Improved func_adl query to not accidentally drop events that are accepted under systematic variations
alexander-held opened this issue · 4 comments
Query including lepton and jet selection:
def get_query(source: ObjectStream) -> ObjectStream:
return source.Where(lambda e:\
# == 1 lep
e.electron_pt.Where(lambda pT: pT > 25).Count() + e.muon_pt.Where(lambda pT: pT > 25).Count()== 1
)\
.Where(lambda e:\
# >= 4 jets
e.jet_pt.Where(lambda pT: pT > 25).Count() >= 4
)\
.Where(lambda e:\
# >= 1 jet with pT > 25 GeV and b-tag >= 0.5
{"pT": e.jet_pt, "btag": e.jet_btag}.Zip().Where(lambda jet: jet.btag >= 0.5 and jet.pT > 25).Count() >= 1
)\
.Select(lambda e:\
# return columns
{
"electron_pt": e.electron_pt,
"muon_pt": e.muon_pt,
"jet_pt": e.jet_pt,
"jet_eta": e.jet_eta,
"jet_phi": e.jet_phi,
"jet_mass": e.jet_mass,
"jet_btag": e.jet_btag,
}
)
This does not account for object systematic variations in the processor that can relax acceptance requirements. The query should be loosened accordingly, though it is unclear how to do that in a way that guarantees full acceptance in a general setup.
I am not clear what the goal is here... Is it the systematics? (the issue title has me wondering)
The current query implemented in the notebook does not do any filtering at all, so the goal of this issue would be adding a filter similar to the query above, with suitably relaxed cuts that ensure we can still evaluate systematic variations that end up relaxing the selection.
Ok - can you (@alexander-held) point me to the file where this query is so I don't modify the wrong thing?
@gordonwatts the updated query as shown above is in main
now in coffea.ipynb
(as of #85 being merged). The missing piece is relaxing the cuts sufficiently such that no (significant number of) events are filtered out that would pass the selection requirements under systematic variations.

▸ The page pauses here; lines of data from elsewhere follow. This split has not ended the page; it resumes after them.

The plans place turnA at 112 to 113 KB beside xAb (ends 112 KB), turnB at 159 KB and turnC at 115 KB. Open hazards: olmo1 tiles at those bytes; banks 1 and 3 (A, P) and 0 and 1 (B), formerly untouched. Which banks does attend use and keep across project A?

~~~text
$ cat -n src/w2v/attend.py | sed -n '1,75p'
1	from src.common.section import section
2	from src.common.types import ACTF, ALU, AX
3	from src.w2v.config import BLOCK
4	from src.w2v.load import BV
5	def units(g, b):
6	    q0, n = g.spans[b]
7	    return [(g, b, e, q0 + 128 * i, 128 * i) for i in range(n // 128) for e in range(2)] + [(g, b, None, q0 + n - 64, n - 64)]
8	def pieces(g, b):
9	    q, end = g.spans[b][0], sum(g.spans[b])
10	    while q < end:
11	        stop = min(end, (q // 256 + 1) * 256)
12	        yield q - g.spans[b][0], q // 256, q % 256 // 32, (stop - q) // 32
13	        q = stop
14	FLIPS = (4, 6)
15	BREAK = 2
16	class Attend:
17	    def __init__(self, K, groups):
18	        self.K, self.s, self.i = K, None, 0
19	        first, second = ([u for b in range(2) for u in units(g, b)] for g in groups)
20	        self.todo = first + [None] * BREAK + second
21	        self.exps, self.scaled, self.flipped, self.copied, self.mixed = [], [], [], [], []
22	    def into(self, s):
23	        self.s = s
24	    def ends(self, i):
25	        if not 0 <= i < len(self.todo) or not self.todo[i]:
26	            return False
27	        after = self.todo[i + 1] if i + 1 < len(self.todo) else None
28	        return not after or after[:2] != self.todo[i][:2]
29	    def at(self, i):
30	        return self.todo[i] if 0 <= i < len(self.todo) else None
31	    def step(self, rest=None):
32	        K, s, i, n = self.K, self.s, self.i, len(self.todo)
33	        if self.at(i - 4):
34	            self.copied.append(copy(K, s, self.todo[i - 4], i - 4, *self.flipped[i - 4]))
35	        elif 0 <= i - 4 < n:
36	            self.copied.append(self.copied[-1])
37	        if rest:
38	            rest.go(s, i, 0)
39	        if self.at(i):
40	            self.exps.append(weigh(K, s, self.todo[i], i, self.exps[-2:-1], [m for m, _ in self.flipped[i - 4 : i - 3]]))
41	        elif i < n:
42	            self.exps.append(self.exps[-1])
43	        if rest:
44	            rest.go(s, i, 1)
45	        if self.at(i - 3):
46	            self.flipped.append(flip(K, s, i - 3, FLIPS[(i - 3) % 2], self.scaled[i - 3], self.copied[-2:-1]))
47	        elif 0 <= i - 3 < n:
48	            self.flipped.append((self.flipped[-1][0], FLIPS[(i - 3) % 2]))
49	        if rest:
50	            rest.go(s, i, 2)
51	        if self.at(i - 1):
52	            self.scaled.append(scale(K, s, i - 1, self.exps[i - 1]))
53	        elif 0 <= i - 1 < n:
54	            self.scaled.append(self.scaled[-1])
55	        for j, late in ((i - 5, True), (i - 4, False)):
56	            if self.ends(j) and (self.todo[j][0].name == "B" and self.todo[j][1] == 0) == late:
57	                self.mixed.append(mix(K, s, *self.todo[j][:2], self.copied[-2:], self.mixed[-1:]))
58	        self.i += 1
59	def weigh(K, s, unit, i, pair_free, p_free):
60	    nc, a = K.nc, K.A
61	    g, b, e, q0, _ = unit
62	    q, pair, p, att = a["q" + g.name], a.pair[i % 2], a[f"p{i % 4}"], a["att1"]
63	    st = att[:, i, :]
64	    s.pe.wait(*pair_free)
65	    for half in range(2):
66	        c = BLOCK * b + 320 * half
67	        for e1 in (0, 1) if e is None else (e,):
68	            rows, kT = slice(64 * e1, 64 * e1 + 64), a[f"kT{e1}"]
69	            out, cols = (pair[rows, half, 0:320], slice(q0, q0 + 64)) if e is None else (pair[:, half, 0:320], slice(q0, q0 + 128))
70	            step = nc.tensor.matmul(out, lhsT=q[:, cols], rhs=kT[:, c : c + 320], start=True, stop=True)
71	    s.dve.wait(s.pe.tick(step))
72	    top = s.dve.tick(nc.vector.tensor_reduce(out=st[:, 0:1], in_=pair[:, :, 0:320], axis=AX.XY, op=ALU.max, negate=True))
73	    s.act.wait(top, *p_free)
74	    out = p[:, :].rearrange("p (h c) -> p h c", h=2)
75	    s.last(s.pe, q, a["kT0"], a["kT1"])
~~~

In the current implementation we have for example a 5% systematic uncertainty for jet pT that can bring events back into acceptance.
I assume that the standard pattern to design a better query would be making it very loose and then tightening it until the results start changing (because we are losing events that would pass under systematic variations).